Lawler is no apologist for the wrongs of the South, but he does not let them so blind him that he does not see its virtues. For anyone familiar with liquors, moreover, the title of his chapter is amusing: “Southern Discomfort.” He speaks often of the Stoic tradition found in Southern literature and life.

The film (The American Sniper) reminds us of what Walker Percy called the comparatively honorable and violent South has always given us a disproportionate number of our warrior/protectors. Where would we be without them? It’s easy to say that since the days of the Confederacy Southern men have been suckers serving questionable causes, but that would be the height of ingratitude. And God, country, family, and one’s brother warrior aren’t such questionable causes….

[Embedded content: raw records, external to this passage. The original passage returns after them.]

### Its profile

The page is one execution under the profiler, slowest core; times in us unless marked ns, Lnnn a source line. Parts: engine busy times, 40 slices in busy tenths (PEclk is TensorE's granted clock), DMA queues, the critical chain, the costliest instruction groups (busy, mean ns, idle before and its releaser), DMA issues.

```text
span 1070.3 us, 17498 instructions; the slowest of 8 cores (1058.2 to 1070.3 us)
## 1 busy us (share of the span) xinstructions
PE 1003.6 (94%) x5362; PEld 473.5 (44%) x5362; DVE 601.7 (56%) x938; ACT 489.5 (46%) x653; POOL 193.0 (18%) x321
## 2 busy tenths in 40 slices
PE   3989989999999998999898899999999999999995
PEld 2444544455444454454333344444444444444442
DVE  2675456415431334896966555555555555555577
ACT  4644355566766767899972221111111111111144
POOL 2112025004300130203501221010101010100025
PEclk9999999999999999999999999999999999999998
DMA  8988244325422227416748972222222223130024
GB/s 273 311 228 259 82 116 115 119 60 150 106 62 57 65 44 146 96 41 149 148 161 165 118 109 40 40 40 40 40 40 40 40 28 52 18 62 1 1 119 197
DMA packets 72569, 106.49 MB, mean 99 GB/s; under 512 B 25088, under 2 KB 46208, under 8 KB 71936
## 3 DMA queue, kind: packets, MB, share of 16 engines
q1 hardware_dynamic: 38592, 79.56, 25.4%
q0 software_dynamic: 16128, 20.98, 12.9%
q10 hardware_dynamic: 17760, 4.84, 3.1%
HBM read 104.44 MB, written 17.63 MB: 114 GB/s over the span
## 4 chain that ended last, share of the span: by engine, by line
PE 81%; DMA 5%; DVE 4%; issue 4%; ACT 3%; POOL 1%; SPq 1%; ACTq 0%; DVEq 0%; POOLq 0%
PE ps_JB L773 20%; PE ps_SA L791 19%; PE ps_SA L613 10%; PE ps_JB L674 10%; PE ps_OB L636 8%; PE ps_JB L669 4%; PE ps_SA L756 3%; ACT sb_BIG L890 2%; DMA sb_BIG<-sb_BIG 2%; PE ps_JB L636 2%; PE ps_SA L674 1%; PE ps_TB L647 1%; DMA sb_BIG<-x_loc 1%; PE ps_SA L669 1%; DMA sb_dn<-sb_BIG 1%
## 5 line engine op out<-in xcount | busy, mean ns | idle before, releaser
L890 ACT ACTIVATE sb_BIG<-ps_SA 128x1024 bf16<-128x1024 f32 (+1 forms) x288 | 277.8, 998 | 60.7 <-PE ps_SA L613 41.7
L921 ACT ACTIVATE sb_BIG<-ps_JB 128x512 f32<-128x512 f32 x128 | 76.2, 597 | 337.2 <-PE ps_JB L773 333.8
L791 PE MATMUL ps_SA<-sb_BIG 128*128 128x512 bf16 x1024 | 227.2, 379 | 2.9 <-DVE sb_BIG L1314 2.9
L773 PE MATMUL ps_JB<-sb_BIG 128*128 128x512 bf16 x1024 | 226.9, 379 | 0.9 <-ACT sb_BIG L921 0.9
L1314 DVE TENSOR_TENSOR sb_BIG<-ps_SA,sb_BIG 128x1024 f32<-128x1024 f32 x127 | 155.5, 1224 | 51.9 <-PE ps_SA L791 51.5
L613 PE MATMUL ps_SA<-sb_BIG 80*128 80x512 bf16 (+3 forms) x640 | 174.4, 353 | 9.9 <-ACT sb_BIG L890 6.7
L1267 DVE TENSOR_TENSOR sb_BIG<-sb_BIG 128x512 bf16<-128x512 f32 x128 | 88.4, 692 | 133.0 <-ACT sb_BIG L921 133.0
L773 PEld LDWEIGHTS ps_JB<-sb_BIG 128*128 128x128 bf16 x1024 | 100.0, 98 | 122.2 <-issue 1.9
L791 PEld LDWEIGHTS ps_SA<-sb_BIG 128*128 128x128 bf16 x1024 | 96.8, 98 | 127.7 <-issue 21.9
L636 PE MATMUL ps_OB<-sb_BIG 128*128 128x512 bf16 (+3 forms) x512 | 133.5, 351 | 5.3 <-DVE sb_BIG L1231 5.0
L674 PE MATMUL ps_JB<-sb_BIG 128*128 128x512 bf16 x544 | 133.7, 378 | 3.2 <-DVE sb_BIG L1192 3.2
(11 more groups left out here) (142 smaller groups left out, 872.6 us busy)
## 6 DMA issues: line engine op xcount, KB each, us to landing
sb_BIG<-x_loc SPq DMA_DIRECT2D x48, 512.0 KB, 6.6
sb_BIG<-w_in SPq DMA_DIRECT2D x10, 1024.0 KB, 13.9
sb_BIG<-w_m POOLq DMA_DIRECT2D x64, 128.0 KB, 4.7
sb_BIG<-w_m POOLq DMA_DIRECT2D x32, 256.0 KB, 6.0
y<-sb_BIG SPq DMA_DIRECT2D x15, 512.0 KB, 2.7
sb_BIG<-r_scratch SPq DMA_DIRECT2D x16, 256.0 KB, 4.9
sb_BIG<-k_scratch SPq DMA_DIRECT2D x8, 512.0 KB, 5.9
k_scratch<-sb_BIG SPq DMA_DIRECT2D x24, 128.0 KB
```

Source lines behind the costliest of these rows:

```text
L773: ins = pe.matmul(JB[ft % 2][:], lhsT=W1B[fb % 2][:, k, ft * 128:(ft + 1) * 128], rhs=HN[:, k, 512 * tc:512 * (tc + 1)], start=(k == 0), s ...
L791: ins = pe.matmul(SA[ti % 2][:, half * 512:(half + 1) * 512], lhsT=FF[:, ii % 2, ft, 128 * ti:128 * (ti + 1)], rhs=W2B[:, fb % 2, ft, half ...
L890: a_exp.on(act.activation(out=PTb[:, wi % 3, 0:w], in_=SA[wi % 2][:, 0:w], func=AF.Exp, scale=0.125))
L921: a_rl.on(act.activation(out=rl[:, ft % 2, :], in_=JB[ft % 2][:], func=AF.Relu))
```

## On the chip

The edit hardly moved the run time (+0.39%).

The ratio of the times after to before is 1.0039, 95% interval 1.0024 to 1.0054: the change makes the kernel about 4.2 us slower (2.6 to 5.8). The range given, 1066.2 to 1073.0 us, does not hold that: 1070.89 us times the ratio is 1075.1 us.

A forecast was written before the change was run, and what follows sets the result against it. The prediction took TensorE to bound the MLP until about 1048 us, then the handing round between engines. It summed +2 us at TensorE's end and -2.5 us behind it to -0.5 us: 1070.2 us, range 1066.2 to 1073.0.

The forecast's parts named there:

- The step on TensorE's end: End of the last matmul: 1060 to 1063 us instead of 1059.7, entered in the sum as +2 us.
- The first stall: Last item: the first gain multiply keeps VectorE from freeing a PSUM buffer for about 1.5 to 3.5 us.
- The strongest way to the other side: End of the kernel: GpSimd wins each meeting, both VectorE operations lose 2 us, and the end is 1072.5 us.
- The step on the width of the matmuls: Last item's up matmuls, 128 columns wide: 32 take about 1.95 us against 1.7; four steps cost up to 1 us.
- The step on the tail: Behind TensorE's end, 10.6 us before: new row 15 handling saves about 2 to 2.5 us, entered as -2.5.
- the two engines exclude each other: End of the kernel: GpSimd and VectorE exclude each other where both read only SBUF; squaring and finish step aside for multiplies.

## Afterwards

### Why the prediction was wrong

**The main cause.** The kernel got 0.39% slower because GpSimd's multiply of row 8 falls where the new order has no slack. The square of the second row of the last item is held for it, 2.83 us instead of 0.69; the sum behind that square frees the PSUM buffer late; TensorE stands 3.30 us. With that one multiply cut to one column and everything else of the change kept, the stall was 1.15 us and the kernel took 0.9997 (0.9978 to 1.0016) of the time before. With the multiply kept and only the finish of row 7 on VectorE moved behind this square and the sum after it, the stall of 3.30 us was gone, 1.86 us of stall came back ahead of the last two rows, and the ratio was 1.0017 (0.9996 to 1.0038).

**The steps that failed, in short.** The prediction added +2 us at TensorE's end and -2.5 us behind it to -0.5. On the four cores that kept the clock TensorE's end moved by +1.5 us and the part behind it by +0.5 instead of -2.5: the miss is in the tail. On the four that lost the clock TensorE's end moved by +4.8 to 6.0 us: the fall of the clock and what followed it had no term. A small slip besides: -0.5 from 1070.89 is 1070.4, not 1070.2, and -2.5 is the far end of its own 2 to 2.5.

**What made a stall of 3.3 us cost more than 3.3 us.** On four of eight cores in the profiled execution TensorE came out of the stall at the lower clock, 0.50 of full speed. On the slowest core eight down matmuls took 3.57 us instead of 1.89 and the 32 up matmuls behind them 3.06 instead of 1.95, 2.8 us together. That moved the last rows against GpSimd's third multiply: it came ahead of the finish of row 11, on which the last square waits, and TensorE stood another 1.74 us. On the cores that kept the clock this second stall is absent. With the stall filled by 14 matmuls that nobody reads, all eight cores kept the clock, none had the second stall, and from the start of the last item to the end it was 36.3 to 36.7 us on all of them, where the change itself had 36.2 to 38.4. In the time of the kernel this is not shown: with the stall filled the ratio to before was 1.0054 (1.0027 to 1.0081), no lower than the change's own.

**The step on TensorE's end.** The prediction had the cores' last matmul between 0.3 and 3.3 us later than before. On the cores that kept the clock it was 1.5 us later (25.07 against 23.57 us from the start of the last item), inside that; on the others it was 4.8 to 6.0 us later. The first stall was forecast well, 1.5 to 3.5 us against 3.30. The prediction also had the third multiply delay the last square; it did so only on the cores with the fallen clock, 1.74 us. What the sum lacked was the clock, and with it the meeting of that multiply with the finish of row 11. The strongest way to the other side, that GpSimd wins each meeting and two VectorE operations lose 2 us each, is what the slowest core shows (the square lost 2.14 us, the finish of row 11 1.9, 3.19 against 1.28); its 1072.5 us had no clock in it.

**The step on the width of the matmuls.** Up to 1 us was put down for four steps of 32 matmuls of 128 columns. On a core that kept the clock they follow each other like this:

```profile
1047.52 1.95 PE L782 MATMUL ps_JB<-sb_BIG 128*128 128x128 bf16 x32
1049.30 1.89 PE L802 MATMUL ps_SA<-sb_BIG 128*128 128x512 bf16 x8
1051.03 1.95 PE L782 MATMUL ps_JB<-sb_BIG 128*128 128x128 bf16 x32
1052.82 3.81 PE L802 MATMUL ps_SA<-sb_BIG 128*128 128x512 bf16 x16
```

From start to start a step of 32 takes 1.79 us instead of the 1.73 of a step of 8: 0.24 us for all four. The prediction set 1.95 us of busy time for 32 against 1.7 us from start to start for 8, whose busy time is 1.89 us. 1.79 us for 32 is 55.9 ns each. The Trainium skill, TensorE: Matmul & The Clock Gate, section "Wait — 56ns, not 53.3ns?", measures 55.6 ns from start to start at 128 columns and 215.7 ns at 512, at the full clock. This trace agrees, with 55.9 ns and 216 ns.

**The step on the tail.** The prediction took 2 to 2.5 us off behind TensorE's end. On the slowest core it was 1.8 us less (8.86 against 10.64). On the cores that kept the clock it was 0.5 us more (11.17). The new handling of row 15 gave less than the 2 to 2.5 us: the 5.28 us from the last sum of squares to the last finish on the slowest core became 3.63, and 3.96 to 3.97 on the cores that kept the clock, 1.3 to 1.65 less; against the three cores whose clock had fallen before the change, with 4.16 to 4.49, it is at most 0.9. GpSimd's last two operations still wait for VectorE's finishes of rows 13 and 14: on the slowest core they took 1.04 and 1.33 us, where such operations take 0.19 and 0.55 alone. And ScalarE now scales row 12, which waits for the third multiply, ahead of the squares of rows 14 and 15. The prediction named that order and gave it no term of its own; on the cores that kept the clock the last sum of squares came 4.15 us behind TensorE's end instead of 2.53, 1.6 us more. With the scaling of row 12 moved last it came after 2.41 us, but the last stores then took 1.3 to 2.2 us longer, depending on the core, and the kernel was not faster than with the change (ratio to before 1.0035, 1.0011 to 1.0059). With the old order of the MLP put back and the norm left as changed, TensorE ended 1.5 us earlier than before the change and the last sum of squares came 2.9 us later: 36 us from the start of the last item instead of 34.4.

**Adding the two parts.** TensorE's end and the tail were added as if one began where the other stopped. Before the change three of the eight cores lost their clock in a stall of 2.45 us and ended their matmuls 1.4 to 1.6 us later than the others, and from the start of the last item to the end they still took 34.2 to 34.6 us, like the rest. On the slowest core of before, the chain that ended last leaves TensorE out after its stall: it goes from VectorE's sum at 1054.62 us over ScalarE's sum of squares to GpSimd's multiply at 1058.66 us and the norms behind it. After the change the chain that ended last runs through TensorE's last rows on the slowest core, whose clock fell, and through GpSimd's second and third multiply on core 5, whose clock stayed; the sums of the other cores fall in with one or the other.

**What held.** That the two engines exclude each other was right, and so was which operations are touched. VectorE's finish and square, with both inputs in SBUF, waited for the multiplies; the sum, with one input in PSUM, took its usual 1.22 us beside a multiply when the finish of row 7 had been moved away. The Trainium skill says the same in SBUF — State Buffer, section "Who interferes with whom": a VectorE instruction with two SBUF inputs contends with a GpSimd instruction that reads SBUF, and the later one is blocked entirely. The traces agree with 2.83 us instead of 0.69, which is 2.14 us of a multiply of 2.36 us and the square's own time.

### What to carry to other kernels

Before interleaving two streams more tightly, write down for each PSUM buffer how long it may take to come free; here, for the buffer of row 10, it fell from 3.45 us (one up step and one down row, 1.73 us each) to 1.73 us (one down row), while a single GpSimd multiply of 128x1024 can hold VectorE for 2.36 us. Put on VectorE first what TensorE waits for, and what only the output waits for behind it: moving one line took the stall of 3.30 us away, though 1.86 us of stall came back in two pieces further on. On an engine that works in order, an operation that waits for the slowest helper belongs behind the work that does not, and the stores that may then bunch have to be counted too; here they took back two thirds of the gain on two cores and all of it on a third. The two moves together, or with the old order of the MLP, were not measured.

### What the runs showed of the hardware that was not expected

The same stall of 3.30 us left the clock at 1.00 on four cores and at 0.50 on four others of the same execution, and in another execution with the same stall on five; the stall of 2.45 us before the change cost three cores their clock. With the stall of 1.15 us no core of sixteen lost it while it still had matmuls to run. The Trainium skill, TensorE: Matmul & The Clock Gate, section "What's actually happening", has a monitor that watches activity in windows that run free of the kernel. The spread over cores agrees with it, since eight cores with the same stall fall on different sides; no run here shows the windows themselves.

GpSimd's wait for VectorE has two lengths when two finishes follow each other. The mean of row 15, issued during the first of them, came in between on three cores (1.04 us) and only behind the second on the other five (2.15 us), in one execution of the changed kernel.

lawler-covWhen the country did need arms, the graduates of VMI, Clemson, and Texas A & M were there along with the men from Annapolis and Lee’s West Point. Then, too, there were the ordinary cadres, including the black soldiers, who were there prepared by culture in a fighting way that much of the rest of the country was not so easily prepared to imitate.

In many ways, this book is a defense not so much of democracy but of its need also for a proper aristocracy that separates itself through its own proper virtues and devotion to an honor and a truth that are not just other forms of relativism. Lawler points out that higher education is by definition aristocratic. It is primarily designed to find out who is best, what is true. “The aristocratic truth is that to be human is to have a singular greatness (and misery) not shared with the other animals. The Christian truth is that all men are equally created to display the greatness of unique and irreplaceable individuals, and part of that greatness is the truth about why we can joyfully and responsibly share in common.” The meaning of “common” pervades this book.

Lawler has some sobering things to say about the church that conceives its mission in largely political terms. “The danger in democracy is that Christian churches lose their capacity to be genuinely countercultural, or teach the truth that will be neglected ‘on the street’ in middle class democracy.” The point of the separation of church and state was largely to protect the church. It was “to keep the church from being corrupted by excessive concerns with endlessly egalitarian justice and the logic of the market.” Nothing is so obvious in recent decades as the shift of Christian preaching and activity to a this-worldly emphasis.

The vital place of the transcendent order is one of the neglected aspects of Christian revelation. It is frequently noted that contemporary churches, including the Catholic Church, tend to an enthusiasm and concern for this world. What is called ”social justice” often absorbs spiritual energy so that nothing is left but the cares of this world, now no longer seen against the background of an eternity to which we are all directed in our very being.

II.

The first part of this book deals with education, and especially higher education. Lawler understands clearly that even a “liberal” education today has little relation to the classical notion of “liberal education” that inspired the founding of many if not most American colleges and universities. The twin notions of freedom and security have, in a strange logic, come to mean a freedom that has no limits and an insecurity that can no longer stand any criticism of itself. Universities end up being filled with bubbles and “safe spaces” in which little freedom is allowed and no challenge to the destructive orthodoxy of diversity and political correctness is permitted. In many ways, universities are the least “diverse” institutions in our society. Universities have become the last place where we find any real discussion about the truth of things, about God, man, cosmos, and their interrelationships.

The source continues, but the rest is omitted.